British Prime Minister Margaret Thatcher, seeking to bolster President Reagan against the potential damage of the Iran-contra hearings, said yesterday that the world needs American leadership more than ever and that Reagan "is uniquely able to give it."

"It's a time of unprecedented opportunity if we are wise and skillful enough to grasp it," Thatcher told a smiling Reagan as she left the White House after a luncheon meeting. "Now more than ever, we need American leadership, and your president is uniquely able to give it, and will give it. We must not let slip the tremendous gains of the last few years."

Thatcher, who won reelection last month to a third term as prime minister, made a 12-hour visit here that had been billed by British commentators as an attempt to help Reagan break free from the Iran-contra revelations and get his administration into high gear on such foreign policy initiatives as arms control, Middle East peace and world economic prosperity.

She has been regarded as Reagan's closest friend among foreign leaders, and the two agree on many broad issues of social and economic policy. Interviewed on NBC's "Today" program yesterday about U.S.-Soviet negotiations to reduce medium-range, nuclear missiles in Europe, Thatcher said:

"I believe he's a great leader. Even during this difficult period, he has not let go his leadership role in any way . . . . I don't think {the Soviets} will find a politically weakened president. I have absolute trust in him."

Neither Thatcher nor Reagan mentioned the Iran-contra hearings directly. After Reagan saw Thatcher off at the White House, reporters shouted questions about the hearings to the president. He replied, "I will have a statement to make when the investigation is over," and walked back into the White House.

Reagan earlier told reporters that he and Thatcher share "a high degree of agreement" on such issues as arms control, direct Arab-Israeli peace talks in the Middle East and ending the Iran-Iraq war in the Persian Gulf.

The U.S. and British governments are backing efforts in the U.N. Security Council for a resolution demanding a cease-fire between Iran and Iraq. The council is expected to adopt the resolution next week. Reagan said he and Thatcher want U.N. Secretary General Javier Perez de Cuellar to underscore its intent with a personal mission to the area.

"If either or both of the warring parties should refuse the U.N. call for a cessation of the fighting, an arms embargo should be brought to bear on those who reject this chance to end this bloody and senseless conflict," Reagan said.

On the Middle East, Thatcher said she and Reagan had explored how an international conference might help bring about direct talks between Israel and Jordan.

In regard to arms control, Thatcher said she and Reagan had agreed on the need for reductions in nuclear weapons without destroying the West's maintenance of effective deterrence against the Soviets. In past meetings, Reagan has trimmed his arms control initiatives to accommodate various specific concerns of Thatcher's, such as her insistence that any agreements have very strict provisions for verification. She, in turn, has backed U.S. proposals in this area.
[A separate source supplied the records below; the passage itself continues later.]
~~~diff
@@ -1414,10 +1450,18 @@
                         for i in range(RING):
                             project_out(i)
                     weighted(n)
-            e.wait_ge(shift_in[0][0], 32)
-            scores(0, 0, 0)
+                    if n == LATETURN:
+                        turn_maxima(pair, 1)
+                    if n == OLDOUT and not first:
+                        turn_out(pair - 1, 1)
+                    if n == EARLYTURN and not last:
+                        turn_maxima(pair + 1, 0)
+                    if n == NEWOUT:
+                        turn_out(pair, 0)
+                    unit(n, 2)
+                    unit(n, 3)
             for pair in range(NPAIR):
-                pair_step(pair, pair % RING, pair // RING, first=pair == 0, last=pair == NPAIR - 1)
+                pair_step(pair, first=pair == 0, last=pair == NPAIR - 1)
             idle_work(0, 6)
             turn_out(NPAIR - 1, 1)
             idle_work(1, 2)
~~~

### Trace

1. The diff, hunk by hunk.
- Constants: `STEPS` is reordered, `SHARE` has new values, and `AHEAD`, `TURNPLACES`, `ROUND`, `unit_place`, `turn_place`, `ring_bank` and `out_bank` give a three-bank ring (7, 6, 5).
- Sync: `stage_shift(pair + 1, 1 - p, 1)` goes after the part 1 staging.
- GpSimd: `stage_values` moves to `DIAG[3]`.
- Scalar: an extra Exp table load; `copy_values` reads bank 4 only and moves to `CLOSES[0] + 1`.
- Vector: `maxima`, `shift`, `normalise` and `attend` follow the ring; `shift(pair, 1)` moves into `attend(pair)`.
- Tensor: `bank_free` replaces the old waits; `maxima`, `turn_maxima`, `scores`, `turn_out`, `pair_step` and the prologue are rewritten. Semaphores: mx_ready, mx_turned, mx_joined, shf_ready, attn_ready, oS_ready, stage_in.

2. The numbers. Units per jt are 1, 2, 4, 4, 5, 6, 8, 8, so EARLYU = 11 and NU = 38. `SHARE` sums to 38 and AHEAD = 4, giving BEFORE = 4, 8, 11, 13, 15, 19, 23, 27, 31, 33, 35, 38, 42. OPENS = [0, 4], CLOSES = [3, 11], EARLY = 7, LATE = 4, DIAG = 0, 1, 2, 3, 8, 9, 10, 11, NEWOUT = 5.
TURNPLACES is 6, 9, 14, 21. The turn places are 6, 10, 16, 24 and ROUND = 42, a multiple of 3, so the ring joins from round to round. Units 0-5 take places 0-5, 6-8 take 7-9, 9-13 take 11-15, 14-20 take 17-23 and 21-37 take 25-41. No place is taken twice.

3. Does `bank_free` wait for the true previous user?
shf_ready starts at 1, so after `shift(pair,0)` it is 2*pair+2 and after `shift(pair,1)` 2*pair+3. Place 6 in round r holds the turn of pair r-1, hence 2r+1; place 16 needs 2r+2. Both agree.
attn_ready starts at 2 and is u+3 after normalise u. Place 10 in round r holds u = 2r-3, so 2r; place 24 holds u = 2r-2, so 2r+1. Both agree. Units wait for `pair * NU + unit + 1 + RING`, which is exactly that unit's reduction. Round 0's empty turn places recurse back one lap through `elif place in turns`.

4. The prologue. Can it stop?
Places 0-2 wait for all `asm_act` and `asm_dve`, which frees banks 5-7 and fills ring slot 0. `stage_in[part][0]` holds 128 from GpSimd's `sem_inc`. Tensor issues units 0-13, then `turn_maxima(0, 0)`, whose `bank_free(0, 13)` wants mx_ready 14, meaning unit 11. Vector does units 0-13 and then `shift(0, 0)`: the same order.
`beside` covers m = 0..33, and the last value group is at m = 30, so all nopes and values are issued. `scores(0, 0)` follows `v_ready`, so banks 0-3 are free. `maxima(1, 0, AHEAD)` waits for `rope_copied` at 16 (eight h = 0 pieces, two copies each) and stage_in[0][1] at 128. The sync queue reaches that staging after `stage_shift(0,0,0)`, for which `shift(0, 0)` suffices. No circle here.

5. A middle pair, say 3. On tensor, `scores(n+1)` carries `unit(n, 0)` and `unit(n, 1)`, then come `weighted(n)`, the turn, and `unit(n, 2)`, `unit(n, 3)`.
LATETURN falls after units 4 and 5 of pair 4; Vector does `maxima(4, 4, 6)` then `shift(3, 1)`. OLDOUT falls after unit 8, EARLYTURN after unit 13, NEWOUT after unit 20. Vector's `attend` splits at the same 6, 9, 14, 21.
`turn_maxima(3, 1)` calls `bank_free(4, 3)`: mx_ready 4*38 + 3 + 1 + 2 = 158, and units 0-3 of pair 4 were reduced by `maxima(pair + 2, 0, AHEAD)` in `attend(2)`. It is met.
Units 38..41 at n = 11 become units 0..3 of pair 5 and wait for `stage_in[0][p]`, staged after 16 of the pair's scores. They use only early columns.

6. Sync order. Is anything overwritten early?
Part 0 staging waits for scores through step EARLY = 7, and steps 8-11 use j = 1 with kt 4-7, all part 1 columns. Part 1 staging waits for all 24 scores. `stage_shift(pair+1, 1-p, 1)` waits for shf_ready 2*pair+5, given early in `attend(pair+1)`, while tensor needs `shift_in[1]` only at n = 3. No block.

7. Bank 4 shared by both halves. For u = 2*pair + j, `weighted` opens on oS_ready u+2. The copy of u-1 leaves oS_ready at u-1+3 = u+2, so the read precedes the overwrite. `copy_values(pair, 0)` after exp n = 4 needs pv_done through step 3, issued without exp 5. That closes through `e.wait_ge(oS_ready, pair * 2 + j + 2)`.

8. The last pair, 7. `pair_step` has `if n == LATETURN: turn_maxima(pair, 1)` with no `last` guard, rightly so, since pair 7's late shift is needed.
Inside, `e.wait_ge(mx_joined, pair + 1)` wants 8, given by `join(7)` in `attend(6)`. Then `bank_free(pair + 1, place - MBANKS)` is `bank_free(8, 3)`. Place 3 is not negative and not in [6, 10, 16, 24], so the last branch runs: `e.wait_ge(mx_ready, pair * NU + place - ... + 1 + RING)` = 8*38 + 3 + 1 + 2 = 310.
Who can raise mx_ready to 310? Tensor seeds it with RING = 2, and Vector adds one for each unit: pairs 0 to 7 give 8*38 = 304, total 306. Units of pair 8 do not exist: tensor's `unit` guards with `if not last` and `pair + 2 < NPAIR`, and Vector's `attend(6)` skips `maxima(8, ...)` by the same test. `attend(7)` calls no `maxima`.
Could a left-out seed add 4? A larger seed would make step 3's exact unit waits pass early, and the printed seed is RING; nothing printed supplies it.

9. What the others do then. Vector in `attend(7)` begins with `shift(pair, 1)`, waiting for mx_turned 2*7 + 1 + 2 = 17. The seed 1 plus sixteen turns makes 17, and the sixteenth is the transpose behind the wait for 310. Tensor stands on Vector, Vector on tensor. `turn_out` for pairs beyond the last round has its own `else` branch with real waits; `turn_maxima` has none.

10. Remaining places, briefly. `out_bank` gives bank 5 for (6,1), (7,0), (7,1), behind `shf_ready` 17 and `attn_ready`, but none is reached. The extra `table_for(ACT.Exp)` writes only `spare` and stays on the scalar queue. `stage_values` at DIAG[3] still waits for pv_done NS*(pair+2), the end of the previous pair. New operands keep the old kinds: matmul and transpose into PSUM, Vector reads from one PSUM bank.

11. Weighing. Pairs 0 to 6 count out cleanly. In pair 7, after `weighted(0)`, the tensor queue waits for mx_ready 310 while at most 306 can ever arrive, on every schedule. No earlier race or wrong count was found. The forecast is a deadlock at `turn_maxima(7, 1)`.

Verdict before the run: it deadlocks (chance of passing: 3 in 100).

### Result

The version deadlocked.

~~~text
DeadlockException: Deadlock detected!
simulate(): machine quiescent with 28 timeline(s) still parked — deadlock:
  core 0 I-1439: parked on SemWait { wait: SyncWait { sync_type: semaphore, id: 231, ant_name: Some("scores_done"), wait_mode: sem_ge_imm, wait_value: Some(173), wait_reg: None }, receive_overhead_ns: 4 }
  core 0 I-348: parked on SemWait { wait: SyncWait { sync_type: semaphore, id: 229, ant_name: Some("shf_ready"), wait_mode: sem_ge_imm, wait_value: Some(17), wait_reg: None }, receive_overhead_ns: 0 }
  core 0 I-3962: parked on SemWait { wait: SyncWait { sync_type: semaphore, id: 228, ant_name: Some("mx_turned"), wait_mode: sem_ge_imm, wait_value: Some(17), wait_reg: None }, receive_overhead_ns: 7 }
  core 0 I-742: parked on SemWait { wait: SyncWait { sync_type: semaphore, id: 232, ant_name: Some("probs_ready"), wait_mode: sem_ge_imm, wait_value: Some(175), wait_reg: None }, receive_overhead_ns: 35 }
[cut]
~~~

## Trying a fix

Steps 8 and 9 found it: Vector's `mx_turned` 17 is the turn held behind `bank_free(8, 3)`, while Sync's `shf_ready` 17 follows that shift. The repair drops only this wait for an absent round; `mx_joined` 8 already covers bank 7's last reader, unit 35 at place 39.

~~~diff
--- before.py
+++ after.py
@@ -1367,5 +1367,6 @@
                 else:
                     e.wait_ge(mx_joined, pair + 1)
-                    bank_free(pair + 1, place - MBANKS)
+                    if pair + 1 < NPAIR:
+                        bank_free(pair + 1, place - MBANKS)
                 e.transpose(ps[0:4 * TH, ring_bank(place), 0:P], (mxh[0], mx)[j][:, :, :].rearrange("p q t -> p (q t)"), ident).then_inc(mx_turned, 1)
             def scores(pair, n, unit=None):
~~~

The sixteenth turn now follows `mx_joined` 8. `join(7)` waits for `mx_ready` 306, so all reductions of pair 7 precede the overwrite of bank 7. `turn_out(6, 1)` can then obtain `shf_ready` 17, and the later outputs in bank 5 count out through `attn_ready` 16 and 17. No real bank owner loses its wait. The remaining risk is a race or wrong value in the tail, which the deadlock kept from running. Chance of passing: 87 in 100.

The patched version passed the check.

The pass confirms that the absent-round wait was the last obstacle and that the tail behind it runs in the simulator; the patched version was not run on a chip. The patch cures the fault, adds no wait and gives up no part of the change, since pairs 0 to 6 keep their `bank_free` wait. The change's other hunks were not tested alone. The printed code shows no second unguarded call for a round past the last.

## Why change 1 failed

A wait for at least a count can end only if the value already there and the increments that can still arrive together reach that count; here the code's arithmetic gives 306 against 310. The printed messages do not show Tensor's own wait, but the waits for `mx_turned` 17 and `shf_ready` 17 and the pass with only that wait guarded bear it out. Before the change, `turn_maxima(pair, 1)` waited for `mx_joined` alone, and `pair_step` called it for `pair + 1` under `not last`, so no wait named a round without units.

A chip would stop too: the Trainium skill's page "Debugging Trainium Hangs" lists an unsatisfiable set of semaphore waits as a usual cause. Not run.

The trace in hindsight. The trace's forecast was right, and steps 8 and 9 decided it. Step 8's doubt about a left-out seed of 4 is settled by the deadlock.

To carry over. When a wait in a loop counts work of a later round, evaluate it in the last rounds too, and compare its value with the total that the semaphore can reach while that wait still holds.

However, one point on which there seems to be a detectable degree of difference between the two leaders involves the background against which arms talks and other efforts to improve superpower relations are taking place. In recent days, U.S. officials have complained that the Soviets are stalling or engaging in a "pause" that threatens hopes for a quick agreement on a summit meeting this fall between Reagan and Soviet leader Mikhail Gorbachev.

But Thatcher is known to feel that Gorbachev is not pulling away from a desire for accommodations with the West but instead is being forced to reduce the pace in order to address internal problems. In her White House remarks, she said: "Great changes are taking place in the world, including historic changes in the Soviet Union."